TASK STATEMENT: Whenever a line in the data holds the string "centroids", copy that line.

SUPPLIED DATA:
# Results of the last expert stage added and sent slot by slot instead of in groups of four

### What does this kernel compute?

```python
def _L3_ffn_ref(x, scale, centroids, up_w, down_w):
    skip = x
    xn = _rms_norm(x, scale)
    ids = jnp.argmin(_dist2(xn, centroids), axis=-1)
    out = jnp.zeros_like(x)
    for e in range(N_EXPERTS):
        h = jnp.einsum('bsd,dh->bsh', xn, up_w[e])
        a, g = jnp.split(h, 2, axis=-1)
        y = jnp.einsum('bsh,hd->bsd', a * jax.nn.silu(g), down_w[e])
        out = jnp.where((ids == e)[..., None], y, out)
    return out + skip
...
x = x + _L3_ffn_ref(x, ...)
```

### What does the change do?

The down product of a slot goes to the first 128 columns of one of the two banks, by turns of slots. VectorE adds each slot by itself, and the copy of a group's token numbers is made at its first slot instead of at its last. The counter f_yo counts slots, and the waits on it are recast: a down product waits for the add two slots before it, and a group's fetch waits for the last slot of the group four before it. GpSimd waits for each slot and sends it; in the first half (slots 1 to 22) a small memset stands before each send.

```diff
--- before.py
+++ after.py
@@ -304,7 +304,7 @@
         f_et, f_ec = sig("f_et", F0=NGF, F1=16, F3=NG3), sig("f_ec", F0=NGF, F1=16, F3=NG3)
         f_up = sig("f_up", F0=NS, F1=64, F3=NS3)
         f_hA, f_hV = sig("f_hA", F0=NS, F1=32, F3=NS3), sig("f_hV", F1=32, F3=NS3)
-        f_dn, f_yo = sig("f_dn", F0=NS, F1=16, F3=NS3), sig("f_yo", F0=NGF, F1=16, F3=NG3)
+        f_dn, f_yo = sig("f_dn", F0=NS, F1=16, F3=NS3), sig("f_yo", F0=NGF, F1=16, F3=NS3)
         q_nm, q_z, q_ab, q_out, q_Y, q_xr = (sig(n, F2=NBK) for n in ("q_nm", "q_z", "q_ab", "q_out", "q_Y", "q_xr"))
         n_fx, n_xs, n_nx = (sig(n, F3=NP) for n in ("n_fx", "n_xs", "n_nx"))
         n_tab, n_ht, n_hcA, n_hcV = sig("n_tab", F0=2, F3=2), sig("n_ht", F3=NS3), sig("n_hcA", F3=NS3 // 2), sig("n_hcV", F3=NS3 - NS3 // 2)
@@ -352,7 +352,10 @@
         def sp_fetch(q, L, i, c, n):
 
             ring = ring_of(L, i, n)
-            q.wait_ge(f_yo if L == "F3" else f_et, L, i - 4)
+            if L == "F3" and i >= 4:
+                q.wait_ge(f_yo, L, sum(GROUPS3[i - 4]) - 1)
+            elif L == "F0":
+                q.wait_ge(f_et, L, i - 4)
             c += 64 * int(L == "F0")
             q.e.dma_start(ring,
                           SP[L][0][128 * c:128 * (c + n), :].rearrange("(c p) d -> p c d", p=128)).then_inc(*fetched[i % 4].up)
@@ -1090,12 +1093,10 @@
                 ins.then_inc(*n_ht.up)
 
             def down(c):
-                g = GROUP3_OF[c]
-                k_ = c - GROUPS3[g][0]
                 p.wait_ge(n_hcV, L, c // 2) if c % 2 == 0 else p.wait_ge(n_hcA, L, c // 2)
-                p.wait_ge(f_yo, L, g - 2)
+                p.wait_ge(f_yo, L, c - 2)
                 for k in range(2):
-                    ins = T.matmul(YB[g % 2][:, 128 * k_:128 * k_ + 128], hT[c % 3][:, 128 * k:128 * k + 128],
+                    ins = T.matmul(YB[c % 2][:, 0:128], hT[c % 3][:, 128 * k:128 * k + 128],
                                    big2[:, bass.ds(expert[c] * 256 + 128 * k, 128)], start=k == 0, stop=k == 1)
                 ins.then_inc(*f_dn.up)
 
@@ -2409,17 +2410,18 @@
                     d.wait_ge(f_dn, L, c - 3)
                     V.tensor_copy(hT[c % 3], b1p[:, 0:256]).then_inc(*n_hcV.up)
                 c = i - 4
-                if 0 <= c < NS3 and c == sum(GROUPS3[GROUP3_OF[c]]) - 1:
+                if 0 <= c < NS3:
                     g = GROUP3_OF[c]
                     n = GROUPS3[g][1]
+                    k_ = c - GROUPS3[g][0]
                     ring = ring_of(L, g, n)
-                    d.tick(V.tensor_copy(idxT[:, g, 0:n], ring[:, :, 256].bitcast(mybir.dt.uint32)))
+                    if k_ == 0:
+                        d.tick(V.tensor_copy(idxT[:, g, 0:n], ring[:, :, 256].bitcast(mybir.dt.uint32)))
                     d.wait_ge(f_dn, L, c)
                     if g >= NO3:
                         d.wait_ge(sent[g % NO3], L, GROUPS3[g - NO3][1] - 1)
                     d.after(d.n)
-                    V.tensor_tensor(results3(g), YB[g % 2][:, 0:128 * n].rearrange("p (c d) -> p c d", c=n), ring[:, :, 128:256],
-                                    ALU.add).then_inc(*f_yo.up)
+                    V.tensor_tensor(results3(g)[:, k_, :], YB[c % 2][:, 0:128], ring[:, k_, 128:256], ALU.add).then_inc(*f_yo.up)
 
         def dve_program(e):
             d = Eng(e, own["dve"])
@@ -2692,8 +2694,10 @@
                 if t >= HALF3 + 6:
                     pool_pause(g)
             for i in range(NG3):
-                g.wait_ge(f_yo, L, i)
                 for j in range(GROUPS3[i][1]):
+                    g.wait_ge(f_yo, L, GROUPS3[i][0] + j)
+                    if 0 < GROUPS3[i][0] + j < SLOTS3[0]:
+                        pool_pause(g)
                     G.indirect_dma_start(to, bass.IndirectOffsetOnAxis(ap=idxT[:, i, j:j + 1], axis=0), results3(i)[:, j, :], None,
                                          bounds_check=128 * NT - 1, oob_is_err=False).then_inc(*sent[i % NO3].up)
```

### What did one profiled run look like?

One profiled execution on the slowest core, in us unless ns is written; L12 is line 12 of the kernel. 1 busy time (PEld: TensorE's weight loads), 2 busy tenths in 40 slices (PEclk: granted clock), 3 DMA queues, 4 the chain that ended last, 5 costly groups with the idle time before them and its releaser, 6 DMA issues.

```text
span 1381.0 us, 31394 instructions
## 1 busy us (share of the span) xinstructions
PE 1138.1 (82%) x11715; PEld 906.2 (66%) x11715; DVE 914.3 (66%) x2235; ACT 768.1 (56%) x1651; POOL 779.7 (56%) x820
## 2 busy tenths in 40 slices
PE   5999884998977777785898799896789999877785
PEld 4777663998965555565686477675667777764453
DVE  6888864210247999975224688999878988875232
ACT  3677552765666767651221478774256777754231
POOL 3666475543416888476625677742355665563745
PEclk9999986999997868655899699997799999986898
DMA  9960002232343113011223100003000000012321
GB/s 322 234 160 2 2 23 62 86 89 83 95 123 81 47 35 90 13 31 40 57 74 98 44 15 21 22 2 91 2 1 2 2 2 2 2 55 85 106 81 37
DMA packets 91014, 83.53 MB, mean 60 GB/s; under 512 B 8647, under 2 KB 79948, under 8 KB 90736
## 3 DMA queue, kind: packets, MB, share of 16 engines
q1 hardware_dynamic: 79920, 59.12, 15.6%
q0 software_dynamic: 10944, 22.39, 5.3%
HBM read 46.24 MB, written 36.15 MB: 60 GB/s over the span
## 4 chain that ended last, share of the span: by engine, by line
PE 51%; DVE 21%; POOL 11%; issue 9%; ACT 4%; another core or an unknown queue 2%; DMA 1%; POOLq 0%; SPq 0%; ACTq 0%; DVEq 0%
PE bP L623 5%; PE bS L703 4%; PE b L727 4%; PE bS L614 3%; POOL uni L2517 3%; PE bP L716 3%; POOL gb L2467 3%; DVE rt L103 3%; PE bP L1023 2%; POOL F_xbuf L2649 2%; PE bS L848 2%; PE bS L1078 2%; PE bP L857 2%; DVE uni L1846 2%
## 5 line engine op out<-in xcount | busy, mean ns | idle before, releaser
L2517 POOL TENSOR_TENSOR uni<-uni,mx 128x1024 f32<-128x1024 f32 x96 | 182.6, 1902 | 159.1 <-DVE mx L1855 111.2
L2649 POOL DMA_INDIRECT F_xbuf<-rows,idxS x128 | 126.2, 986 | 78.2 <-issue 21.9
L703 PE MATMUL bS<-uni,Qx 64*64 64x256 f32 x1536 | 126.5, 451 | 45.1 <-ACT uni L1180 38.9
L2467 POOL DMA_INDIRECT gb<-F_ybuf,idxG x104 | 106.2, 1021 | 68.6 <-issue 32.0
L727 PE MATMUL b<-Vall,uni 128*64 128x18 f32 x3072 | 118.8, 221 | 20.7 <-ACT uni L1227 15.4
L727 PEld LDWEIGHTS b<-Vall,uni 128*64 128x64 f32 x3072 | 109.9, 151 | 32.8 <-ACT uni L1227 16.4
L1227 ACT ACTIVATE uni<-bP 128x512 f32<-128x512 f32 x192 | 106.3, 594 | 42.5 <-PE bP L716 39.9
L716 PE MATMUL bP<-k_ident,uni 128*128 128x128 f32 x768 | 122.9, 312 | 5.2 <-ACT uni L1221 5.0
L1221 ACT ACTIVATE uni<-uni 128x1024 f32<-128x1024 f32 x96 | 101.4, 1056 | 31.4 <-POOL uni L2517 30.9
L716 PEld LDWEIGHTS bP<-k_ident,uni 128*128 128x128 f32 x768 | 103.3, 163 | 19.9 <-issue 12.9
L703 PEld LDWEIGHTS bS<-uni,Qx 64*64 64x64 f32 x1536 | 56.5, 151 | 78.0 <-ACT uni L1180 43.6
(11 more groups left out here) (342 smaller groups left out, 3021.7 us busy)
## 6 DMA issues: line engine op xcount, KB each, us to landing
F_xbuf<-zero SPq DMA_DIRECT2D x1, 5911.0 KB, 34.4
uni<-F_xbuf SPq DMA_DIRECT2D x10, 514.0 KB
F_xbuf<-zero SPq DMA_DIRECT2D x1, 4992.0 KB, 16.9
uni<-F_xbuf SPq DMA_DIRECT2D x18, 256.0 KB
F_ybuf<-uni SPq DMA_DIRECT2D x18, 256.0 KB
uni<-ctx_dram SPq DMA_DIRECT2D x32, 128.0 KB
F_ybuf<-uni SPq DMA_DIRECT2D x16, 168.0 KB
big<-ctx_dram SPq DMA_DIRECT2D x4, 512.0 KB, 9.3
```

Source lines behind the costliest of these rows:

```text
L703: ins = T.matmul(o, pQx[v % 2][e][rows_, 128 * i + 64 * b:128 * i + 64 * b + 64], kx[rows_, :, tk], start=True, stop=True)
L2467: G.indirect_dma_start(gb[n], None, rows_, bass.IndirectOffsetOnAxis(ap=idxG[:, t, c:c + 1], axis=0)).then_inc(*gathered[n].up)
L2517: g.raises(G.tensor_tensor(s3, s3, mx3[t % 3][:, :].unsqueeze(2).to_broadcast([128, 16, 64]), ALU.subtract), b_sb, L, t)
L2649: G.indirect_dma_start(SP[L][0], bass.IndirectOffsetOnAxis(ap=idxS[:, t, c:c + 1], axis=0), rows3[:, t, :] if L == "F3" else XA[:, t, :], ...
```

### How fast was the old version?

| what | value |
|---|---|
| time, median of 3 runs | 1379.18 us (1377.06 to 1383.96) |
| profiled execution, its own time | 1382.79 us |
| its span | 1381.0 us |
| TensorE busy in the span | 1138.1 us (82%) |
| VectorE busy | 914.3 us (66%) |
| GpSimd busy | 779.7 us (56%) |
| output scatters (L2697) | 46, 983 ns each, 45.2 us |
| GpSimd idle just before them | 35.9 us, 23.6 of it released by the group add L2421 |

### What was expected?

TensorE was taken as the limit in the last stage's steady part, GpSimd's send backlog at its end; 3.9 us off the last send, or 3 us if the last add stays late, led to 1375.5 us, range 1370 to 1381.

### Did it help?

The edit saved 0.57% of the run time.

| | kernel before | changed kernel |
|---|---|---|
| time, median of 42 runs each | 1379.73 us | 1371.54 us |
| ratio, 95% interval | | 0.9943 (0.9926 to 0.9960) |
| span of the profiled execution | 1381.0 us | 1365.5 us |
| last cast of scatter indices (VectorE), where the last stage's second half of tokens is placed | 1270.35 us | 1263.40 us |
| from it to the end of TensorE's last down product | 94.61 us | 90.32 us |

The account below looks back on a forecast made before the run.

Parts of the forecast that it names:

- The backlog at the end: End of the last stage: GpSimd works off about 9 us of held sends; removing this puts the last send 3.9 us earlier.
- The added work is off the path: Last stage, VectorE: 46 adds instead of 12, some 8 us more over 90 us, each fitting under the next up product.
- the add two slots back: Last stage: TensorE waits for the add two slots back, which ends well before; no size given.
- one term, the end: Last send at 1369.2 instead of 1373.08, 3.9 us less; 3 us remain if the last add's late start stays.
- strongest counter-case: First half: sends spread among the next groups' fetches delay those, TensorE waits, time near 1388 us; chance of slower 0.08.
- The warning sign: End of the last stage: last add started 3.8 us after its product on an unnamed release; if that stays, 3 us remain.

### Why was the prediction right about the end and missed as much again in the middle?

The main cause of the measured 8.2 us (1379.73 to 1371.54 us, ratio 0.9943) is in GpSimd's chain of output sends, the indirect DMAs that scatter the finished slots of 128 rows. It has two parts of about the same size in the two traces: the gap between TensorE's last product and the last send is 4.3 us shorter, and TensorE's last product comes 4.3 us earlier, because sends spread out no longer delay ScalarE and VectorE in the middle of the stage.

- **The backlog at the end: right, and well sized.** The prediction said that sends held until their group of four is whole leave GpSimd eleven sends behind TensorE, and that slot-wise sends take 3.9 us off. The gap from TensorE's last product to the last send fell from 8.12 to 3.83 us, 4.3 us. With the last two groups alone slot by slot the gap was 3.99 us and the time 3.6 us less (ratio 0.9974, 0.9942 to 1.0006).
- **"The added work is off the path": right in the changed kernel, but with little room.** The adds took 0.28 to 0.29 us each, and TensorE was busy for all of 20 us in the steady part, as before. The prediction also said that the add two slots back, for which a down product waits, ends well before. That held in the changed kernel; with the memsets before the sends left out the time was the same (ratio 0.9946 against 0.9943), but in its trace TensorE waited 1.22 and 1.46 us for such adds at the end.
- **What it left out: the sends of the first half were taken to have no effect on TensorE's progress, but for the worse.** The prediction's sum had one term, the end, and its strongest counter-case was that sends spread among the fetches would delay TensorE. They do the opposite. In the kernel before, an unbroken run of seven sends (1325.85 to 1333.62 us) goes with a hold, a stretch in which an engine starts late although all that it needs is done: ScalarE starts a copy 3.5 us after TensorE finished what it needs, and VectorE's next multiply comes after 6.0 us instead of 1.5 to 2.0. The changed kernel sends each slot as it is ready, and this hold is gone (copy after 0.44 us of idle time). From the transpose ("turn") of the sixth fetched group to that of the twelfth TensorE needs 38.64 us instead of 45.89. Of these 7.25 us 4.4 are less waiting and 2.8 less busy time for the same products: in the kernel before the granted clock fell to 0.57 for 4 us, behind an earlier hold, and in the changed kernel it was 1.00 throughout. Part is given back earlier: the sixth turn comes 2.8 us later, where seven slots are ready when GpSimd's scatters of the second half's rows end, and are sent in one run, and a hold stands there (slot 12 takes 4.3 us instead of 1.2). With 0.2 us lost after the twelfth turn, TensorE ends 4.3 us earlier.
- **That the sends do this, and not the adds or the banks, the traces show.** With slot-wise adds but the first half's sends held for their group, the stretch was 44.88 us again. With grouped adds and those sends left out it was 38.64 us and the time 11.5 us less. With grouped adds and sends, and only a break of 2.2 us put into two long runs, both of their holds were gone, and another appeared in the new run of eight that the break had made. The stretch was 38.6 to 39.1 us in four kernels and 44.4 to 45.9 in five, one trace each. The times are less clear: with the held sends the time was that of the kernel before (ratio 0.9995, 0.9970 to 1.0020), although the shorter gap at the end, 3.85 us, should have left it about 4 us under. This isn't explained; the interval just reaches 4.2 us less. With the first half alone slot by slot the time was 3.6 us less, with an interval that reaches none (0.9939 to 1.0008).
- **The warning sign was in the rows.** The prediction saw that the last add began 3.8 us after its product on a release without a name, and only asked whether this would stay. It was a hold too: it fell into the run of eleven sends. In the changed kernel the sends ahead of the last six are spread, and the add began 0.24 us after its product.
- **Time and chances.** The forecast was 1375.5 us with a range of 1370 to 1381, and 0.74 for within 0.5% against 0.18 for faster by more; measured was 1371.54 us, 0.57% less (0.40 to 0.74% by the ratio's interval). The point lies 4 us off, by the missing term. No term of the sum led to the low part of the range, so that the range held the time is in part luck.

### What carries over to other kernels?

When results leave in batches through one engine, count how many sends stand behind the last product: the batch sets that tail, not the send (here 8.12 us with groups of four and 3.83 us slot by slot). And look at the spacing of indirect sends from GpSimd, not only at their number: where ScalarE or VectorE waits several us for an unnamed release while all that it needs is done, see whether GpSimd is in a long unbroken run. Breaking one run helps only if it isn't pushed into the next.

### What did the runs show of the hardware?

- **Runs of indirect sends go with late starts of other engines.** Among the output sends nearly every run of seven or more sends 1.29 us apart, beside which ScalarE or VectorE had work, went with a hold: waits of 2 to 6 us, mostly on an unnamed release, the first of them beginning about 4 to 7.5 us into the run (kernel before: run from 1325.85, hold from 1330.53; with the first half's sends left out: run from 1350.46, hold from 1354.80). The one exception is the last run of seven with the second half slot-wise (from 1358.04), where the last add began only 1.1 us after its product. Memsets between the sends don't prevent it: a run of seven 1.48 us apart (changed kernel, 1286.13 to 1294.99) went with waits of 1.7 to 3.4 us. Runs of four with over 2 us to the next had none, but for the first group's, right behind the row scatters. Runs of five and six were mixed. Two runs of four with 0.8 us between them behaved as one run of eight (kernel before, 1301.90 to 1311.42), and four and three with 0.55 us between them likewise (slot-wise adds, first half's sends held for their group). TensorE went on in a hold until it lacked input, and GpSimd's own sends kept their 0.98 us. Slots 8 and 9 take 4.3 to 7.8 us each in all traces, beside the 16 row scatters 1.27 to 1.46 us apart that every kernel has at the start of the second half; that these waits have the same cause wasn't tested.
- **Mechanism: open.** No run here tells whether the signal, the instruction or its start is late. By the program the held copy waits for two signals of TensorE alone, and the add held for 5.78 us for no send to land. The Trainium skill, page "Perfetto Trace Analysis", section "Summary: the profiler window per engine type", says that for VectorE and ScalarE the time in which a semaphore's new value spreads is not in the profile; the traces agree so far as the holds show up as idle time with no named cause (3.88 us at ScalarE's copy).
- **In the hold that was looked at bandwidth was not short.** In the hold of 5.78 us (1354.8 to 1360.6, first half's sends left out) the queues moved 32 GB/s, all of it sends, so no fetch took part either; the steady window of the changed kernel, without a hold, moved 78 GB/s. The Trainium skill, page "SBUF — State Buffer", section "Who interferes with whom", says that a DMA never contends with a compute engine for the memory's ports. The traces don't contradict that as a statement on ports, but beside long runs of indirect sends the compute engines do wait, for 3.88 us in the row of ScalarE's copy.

RESPONSE:
def _L3_ffn_ref(x, scale, centroids, up_w, down_w):
    ids = jnp.argmin(_dist2(xn, centroids), axis=-1)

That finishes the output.